Another way would be to use the YM2612's internal Timers to also get timing but again this would entail some kind of polling, sadly.

I am in the Office at present but if I have time later then I shall try to put a small Example together for you.

Cheers.

Nemesis
Very interested
Posts: 791
Joined: Wed Nov 07, 2007 1:09 am
Location: Sydney, Australia

Post by Nemesis » Mon Nov 18, 2013 12:28 pm

If you need something fairly high resolution and precise, but for a relatively short period of time, and you don't need the Z80 for anything, it should be possible to have the Z80 spin around incrementing a counter in Z80 ram, and poll it at the beginning and end of your time block from the 68000. This would be very regular. It would probably give you a much more stable and repeatable result than anything which relies on the VDP hcounter.

It really depends on what you want to use the timer to track which approach is most suitable.[/i]

TmEE co.(TM)
Very interested
Posts: 2440
Joined: Tue Dec 05, 2006 1:37 pm
Location: Estonia, Rapla City
Contact:

Post by TmEE co.(TM) » Mon Nov 18, 2013 1:20 pm

Best way is just to change VDP backdrop color, you'll see visually where your code starts and where it ends.
Mida sa loed ? Nagunii aru ei saa ;)
http://www.tmeeco.eu
Files of all broken links and images of mine are found here : http://www.tmeeco.eu/FileDen

MintyTheCat
Very interested
Posts: 484
Joined: Sat Mar 05, 2011 11:11 pm
Location: Berlin, Germany

Post by MintyTheCat » Mon Nov 18, 2013 1:39 pm

TmEE co.(TM) wrote:Best way is just to change VDP backdrop color, you'll see visually where your code starts and where it ends.
If you are going to do it that way then simply use an Interrupt. Plus, that is only really going to give a qualitative answer when numbers are what you need.

MintyTheCat
Very interested
Posts: 484
Joined: Sat Mar 05, 2011 11:11 pm
Location: Berlin, Germany

Post by MintyTheCat » Mon Nov 18, 2013 1:43 pm

Nemesis wrote:If you need something fairly high resolution and precise, but for a relatively short period of time, and you don't need the Z80 for anything, it should be possible to have the Z80 spin around incrementing a counter in Z80 ram, and poll it at the beginning and end of your time block from the 68000. This would be very regular.
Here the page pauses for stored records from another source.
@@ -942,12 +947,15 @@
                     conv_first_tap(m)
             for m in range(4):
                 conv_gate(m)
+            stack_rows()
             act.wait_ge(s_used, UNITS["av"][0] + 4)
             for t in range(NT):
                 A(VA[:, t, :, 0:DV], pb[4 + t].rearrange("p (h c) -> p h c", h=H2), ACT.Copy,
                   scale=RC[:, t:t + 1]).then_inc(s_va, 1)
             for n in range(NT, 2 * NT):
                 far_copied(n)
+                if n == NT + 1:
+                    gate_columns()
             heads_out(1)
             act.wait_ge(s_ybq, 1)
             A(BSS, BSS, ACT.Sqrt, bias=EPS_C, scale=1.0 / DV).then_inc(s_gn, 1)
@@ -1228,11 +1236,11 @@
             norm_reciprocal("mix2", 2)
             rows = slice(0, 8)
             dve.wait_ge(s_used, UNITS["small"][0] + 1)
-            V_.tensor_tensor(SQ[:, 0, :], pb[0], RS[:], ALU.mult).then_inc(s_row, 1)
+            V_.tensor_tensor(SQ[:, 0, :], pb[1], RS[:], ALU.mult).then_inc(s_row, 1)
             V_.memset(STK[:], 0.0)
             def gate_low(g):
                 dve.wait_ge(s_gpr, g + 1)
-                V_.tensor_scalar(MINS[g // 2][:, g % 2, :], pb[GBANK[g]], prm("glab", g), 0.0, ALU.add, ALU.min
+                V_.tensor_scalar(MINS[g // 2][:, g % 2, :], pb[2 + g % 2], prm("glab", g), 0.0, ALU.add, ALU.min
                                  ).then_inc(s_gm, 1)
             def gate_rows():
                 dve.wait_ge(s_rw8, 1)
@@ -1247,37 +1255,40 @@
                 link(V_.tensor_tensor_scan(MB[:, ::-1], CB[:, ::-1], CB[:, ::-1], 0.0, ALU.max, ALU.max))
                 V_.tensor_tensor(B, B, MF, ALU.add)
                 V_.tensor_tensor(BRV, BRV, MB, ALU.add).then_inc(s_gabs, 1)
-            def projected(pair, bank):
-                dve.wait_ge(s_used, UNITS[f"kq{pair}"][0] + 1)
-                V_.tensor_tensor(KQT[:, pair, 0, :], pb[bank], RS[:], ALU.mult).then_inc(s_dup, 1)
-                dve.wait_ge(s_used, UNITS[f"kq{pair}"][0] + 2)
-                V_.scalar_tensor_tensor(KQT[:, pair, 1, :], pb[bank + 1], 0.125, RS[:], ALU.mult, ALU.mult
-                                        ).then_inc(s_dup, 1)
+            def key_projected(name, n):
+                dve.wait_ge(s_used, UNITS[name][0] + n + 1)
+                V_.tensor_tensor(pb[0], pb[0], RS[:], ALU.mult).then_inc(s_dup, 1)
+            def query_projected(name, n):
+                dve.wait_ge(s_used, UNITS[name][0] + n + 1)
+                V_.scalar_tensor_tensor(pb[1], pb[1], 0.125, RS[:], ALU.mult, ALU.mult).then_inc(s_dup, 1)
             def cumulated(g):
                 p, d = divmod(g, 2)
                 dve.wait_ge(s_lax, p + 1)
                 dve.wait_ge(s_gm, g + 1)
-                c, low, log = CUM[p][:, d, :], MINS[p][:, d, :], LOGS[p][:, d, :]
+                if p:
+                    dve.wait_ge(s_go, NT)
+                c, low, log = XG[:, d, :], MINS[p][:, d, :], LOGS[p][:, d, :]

It would probably give you a much more stable and repeatable result than anything which relies on the VDP hcounter.

It really depends on what you want to use the timer to track which approach is most suitable.[/i]
Yes, that'd make a nice 'nop' :D The thing is though that - and I'd like to be excused for going out on a Limb here but, would it not be that most Commercial Games would use HBlank and VBlank Interrupts and form their Game's Software's State-Machine around that? Plus, unless you are 'between' Notes then the Z80 is likely to be servicing the Audio Hardware so this would not work for anything other than a test, correct?

TmEE co.(TM)
Very interested
Posts: 2440
Joined: Tue Dec 05, 2006 1:37 pm
Location: Estonia, Rapla City
Contact:

Post by TmEE co.(TM) » Mon Nov 18, 2013 2:03 pm

MintyTheCat wrote:If you are going to do it that way then simply use an Interrupt. Plus, that is only really going to give a qualitative answer when numbers are what you need.
Ints only give line granularity, but the BG color change gives pixel granularity, which is all that really matters in the end. Your frame is 262 or 313 lines tall which of each line containing 384 pixels. That is your 100% figure. Each line is always 488x 68K cycles, so it is not hard to get actual CPU cycles figure out the pixels.
Will work only in really nice emulators that do attempt pixel level VDP emulation, or the very least sub-line level.
Mida sa loed ? Nagunii aru ei saa ;)
http://www.tmeeco.eu
Files of all broken links and images of mine are found here : http://www.tmeeco.eu/FileDen

MintyTheCat
Very interested
Posts: 484
Joined: Sat Mar 05, 2011 11:11 pm
Location: Berlin, Germany

Post by MintyTheCat » Mon Nov 18, 2013 2:14 pm

TmEE co.(TM) wrote:
MintyTheCat wrote:If you are going to do it that way then simply use an Interrupt. Plus, that is only really going to give a qualitative answer when numbers are what you need.
Ints only give line granularity, but the BG color change gives pixel granularity, which is all that really matters in the end. Your frame is 262 or 313 lines tall which of each line containing 384 pixels. That is your 100% figure. Each line is always 488x 68K cycles, so it is not hard to get actual CPU cycles figure out the pixels.
Will work only in really nice emulators that do attempt pixel level VDP emulation, or the very least sub-line level.
Good point - I see what you mean. So unless you had a Block of Code and you'd calculated its execution Time you'd have to have a way to stall it and pick the exact time that it should be allowed to execute.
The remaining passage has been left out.